A deep-dive Edexcel GCSE Business guide to Topic 1.1, Enterprise and entrepreneurship. Covers the dynamic nature of business, risk and reward, the purpose of business activity, adding value, and the role of the entrepreneur, with the exam patterns Edexcel repeats in Paper 1.

Generated by Claude Opus 4.814 min read1BS0 Topic 1.1

Reviewed by: AI editorial process; not yet individually human-reviewed

Jump to a section
  1. What Topic 1.1 actually demands
  2. The dynamic nature of business
  3. Risk and reward
  4. The role of business enterprise and the entrepreneur
  5. The exam patterns Edexcel repeats

What Topic 1.1 actually demands

Enterprise and entrepreneurship opens Theme 1 and sets up the whole course. It rewards precise knowledge of why and how businesses start, the balance of risk and reward, and the role of the entrepreneur, plus the one calculation it introduces: added value. It links forward to spotting a business opportunity (1.2) and putting an idea into practice (1.3).

This guide walks through all three dot points of the topic in specification order, then sets out the exam patterns Edexcel repeats. Each dot point has a matching page with practice questions; this overview ties them together.

The dynamic nature of business

Business is dynamic: it never stands still, so new business ideas keep appearing. New ideas come about because of changes in technology (which make new products possible), changes in what consumers want (tastes and trends move on), and products and services becoming obsolete (out of date, so a replacement is needed). Ideas come about in two ways: as original ideas (completely new) or by adapting an existing product, service or idea (improving it, combining ideas, or selling it in a new place). Most successful start-ups adapt rather than invent from scratch.

Risk and reward

Starting a business means taking a risk in the hope of a reward. The main risks are business failure, financial loss (losing the money invested) and lack of security (no guaranteed income). The main rewards are business success, profit and independence. Risk and reward shape business activity: the reward persuades the entrepreneur to accept the risk, while the risk pushes them to research, plan and start small. Entrepreneurs take calculated risks, reducing them through preparation, not reckless ones.

The role of business enterprise and the entrepreneur

The purpose of business activity is to produce goods or services, meet customer needs, and add value. Added value is the selling price minus the cost of bought-in inputs, increased through convenience, branding, quality, design and unique selling points. The more value added, the more a business can charge above its costs, so the more profit per sale. The entrepreneur makes this happen by organising resources (land, labour, capital), making decisions and taking the financial risk.

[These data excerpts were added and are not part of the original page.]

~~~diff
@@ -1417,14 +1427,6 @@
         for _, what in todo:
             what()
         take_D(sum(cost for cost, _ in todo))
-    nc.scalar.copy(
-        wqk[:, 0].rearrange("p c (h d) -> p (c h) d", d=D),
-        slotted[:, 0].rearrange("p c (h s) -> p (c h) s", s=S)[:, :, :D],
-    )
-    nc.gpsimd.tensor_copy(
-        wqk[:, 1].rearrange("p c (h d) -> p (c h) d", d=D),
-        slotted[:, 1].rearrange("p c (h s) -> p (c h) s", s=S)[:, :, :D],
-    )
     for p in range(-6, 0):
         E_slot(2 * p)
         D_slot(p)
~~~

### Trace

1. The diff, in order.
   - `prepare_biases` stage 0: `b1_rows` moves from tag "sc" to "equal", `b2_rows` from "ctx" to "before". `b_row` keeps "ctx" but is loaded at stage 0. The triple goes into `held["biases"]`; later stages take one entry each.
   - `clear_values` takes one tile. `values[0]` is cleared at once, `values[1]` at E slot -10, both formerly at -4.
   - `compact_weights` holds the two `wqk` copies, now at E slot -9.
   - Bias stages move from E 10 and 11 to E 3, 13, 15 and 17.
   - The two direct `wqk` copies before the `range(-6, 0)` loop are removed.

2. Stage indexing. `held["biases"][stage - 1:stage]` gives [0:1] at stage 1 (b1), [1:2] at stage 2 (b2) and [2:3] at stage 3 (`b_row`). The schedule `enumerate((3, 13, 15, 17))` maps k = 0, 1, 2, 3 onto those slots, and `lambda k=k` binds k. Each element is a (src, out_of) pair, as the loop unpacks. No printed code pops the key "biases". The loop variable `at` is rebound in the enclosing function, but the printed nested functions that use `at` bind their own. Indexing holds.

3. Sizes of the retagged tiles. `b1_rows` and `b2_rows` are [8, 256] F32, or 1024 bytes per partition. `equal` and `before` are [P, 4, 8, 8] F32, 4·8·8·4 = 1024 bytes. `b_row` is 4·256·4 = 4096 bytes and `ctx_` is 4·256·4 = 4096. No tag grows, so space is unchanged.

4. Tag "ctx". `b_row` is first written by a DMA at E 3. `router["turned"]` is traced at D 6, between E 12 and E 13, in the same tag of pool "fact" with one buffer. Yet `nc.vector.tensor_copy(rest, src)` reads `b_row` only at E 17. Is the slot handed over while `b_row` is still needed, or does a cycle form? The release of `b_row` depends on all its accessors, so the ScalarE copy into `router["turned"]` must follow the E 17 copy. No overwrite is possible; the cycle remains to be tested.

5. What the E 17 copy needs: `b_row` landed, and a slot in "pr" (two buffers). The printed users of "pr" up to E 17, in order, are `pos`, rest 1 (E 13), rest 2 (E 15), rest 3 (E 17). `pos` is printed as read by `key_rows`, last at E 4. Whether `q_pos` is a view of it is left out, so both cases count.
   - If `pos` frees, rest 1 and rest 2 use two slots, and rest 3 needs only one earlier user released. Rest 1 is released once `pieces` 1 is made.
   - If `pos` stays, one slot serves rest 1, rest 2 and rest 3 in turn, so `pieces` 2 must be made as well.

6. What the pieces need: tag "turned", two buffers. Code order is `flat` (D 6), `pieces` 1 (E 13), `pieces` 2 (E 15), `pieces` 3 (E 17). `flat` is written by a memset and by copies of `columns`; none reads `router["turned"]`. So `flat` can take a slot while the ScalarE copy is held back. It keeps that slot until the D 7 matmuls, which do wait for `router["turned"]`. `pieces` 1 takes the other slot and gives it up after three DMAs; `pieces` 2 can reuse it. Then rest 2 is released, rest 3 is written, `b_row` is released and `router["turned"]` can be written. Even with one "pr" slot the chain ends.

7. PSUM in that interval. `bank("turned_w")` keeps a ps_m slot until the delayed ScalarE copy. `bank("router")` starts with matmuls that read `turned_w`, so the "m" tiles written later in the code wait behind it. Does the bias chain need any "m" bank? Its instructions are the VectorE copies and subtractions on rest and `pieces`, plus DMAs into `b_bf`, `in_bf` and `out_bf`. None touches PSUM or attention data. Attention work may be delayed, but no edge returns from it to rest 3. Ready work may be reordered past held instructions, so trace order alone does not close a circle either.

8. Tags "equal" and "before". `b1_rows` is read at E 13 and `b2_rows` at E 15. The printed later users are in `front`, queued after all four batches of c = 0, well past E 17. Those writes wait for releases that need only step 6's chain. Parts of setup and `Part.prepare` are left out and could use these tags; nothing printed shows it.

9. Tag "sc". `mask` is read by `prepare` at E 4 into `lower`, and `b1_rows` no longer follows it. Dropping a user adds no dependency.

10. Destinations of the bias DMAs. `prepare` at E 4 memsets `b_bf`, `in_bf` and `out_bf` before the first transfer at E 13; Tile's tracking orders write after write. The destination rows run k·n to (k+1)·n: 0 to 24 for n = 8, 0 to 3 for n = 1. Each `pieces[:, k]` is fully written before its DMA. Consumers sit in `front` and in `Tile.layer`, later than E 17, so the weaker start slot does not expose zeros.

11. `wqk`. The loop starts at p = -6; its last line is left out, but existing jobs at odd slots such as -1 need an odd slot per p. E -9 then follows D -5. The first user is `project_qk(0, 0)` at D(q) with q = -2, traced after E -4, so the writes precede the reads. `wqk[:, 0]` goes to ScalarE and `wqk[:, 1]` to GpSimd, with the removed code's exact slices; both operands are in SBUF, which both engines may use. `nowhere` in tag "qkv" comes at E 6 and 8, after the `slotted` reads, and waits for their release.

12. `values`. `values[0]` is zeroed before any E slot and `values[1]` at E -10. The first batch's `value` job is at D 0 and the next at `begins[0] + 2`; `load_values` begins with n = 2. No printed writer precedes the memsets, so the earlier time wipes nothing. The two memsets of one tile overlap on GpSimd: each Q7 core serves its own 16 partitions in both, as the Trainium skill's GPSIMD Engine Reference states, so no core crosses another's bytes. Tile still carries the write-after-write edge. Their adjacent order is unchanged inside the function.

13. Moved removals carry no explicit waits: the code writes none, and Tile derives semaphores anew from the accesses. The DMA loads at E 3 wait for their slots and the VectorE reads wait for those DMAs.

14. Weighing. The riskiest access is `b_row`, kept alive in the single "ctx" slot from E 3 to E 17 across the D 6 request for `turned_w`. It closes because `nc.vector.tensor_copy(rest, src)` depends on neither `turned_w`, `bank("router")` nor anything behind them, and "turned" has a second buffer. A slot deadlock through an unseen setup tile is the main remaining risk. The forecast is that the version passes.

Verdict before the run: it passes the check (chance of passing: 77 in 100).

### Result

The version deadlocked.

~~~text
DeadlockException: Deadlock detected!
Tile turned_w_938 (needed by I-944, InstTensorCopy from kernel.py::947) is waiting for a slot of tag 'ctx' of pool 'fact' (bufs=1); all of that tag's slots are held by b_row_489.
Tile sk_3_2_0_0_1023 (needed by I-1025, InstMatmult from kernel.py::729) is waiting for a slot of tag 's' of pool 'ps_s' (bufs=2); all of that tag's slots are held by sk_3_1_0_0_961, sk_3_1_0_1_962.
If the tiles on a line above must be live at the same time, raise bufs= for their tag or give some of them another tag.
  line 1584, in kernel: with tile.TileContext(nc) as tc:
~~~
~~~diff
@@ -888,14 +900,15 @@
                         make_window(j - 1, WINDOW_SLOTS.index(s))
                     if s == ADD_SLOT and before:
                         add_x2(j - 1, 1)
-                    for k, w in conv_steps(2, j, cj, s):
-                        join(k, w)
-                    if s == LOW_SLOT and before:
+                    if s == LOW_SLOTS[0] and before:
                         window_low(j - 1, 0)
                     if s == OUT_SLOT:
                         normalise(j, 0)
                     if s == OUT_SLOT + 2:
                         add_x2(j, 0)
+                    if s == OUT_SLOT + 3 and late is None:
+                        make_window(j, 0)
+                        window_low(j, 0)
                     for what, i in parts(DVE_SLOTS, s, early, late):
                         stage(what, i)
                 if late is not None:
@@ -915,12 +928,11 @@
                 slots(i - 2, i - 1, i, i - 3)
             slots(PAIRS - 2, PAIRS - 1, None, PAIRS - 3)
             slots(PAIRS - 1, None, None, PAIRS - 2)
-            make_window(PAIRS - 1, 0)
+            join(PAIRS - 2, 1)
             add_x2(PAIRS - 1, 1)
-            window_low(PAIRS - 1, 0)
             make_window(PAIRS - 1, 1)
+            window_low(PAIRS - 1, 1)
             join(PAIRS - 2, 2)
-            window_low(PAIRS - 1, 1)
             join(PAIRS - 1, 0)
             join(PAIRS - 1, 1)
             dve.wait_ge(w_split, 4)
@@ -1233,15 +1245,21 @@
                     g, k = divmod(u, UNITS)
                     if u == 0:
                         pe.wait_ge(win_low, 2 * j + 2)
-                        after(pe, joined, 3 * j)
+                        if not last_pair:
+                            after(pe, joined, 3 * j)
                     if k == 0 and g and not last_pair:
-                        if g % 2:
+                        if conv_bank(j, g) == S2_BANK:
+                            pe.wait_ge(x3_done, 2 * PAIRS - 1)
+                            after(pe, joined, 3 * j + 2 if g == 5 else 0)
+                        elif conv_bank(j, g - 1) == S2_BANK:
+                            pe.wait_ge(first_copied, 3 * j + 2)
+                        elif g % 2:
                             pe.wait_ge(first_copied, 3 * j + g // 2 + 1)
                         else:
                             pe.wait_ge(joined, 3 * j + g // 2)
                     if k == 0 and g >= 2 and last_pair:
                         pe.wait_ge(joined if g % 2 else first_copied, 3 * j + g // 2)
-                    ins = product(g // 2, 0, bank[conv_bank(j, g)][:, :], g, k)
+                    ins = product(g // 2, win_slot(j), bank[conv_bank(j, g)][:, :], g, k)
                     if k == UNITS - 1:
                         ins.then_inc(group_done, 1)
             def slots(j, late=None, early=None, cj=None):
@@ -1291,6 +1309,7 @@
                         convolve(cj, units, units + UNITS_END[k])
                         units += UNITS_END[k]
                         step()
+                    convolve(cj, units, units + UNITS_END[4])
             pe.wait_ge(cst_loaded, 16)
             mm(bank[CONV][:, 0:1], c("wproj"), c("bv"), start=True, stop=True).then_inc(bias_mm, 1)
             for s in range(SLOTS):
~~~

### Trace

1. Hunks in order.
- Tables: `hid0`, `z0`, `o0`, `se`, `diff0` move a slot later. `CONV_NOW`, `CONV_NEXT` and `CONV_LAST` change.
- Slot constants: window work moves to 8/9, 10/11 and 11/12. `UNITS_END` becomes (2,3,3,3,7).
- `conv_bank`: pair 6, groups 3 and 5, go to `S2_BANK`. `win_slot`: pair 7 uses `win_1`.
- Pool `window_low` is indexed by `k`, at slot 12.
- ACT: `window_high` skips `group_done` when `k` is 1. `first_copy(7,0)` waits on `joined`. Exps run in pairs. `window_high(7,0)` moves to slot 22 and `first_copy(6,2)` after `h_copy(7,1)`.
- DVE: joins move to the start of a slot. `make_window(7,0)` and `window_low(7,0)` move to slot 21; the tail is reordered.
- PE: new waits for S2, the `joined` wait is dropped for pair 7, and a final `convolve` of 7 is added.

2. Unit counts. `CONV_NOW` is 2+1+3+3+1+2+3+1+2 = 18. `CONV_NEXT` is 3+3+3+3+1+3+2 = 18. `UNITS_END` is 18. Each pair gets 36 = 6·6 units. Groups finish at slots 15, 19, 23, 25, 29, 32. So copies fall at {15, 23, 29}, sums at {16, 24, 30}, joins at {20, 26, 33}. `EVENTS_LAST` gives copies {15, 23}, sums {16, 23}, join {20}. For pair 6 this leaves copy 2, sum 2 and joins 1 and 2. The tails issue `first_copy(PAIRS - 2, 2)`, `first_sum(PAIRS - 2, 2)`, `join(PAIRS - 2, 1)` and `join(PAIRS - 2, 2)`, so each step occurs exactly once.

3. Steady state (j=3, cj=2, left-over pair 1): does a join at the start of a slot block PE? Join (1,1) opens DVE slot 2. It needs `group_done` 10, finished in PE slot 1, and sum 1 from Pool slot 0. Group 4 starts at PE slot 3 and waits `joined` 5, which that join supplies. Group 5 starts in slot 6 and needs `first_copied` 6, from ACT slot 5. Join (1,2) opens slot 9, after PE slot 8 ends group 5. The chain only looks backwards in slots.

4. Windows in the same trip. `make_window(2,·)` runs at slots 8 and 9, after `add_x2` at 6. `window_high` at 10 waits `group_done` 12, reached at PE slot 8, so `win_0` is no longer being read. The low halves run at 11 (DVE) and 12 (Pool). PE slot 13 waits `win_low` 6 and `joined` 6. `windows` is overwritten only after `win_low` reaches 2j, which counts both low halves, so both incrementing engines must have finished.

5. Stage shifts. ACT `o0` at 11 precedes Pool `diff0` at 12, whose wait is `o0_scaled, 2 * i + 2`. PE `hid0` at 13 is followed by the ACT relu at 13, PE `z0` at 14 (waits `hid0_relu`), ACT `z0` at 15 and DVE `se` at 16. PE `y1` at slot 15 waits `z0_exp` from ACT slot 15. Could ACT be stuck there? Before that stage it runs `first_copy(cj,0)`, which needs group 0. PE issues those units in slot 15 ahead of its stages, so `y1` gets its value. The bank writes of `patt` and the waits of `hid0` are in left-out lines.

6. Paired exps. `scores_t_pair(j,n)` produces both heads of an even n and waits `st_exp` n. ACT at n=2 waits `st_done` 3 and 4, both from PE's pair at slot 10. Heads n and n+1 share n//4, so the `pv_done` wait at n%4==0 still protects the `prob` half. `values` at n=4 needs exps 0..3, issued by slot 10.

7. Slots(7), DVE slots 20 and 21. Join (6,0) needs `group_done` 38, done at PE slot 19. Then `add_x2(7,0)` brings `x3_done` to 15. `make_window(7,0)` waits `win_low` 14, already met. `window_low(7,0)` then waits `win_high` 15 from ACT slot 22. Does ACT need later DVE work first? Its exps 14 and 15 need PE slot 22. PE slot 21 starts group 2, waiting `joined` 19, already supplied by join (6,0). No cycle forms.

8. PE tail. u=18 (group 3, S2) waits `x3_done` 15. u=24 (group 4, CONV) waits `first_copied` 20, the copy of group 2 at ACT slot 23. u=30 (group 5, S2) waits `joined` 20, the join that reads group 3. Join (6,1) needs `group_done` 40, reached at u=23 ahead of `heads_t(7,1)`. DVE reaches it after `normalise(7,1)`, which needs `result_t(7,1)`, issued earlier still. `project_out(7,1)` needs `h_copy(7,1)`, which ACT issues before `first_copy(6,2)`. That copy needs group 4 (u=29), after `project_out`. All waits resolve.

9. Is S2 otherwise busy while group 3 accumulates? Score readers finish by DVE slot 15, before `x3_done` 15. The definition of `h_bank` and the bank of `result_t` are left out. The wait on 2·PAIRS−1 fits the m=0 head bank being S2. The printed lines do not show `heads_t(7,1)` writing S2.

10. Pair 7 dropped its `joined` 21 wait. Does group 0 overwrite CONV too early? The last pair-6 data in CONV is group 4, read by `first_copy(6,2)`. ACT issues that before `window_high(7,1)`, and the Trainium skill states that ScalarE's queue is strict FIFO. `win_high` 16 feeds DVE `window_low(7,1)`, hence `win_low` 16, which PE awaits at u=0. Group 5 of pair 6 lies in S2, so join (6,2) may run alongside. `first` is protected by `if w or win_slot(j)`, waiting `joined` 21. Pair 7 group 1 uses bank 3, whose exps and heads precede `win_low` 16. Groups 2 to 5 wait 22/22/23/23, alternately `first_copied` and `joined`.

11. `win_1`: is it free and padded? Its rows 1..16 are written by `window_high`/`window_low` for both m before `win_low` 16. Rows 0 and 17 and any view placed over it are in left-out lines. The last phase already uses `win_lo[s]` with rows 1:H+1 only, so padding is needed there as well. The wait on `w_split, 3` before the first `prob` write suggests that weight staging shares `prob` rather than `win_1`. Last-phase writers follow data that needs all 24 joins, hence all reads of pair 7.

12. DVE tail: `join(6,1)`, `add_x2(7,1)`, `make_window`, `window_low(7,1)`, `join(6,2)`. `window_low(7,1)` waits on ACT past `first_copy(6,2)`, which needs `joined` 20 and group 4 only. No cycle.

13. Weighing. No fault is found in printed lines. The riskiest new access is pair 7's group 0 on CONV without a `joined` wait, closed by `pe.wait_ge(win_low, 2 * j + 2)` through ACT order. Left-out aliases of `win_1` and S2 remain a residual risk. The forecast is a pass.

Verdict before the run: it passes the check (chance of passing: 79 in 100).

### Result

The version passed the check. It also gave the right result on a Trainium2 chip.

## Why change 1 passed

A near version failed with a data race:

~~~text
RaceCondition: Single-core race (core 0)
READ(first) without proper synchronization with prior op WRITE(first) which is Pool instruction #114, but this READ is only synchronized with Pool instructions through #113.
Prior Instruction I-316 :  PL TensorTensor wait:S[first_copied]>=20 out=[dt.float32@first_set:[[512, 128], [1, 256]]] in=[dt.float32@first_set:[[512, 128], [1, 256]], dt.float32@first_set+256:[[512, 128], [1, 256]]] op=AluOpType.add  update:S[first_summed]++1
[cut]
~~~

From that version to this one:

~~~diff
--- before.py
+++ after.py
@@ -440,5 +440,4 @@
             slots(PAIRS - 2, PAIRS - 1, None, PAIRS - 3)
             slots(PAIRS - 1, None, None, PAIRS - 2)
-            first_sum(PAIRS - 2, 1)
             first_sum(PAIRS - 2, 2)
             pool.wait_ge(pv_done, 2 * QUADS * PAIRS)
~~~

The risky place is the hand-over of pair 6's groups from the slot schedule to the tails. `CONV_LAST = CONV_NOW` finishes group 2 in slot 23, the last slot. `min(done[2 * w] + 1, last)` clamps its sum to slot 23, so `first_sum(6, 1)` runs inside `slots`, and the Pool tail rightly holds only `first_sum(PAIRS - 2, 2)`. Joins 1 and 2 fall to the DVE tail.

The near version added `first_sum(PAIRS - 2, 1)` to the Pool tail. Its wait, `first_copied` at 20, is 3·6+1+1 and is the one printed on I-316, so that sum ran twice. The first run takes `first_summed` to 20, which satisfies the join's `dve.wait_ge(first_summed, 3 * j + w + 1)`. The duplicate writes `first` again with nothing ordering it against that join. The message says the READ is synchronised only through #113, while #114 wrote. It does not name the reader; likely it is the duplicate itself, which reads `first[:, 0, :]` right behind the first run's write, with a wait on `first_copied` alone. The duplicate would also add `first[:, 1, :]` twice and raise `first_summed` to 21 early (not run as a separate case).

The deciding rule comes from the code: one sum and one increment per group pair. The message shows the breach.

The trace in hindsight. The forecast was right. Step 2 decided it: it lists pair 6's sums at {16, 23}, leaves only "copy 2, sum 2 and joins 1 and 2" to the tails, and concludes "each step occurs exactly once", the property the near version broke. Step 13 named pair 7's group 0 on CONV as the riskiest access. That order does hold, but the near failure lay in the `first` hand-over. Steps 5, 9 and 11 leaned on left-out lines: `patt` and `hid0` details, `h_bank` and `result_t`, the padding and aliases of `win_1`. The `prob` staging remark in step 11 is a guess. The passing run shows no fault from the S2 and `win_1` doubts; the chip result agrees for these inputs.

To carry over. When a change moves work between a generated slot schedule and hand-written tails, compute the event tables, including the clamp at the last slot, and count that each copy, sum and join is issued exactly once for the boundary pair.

The exam patterns Edexcel repeats

Edexcel tests Topic 1.1 with multiple-choice and short state/give questions (reasons ideas appear, risks, rewards), an added-value calculation (selling price minus input cost), explain questions linking a method of adding value or a reward to a business, and 6-mark Discuss questions weighing risk against reward or the role of the entrepreneur. Always show your working on the calculation, and apply your points to the specific business in the Source Booklet rather than answering generally.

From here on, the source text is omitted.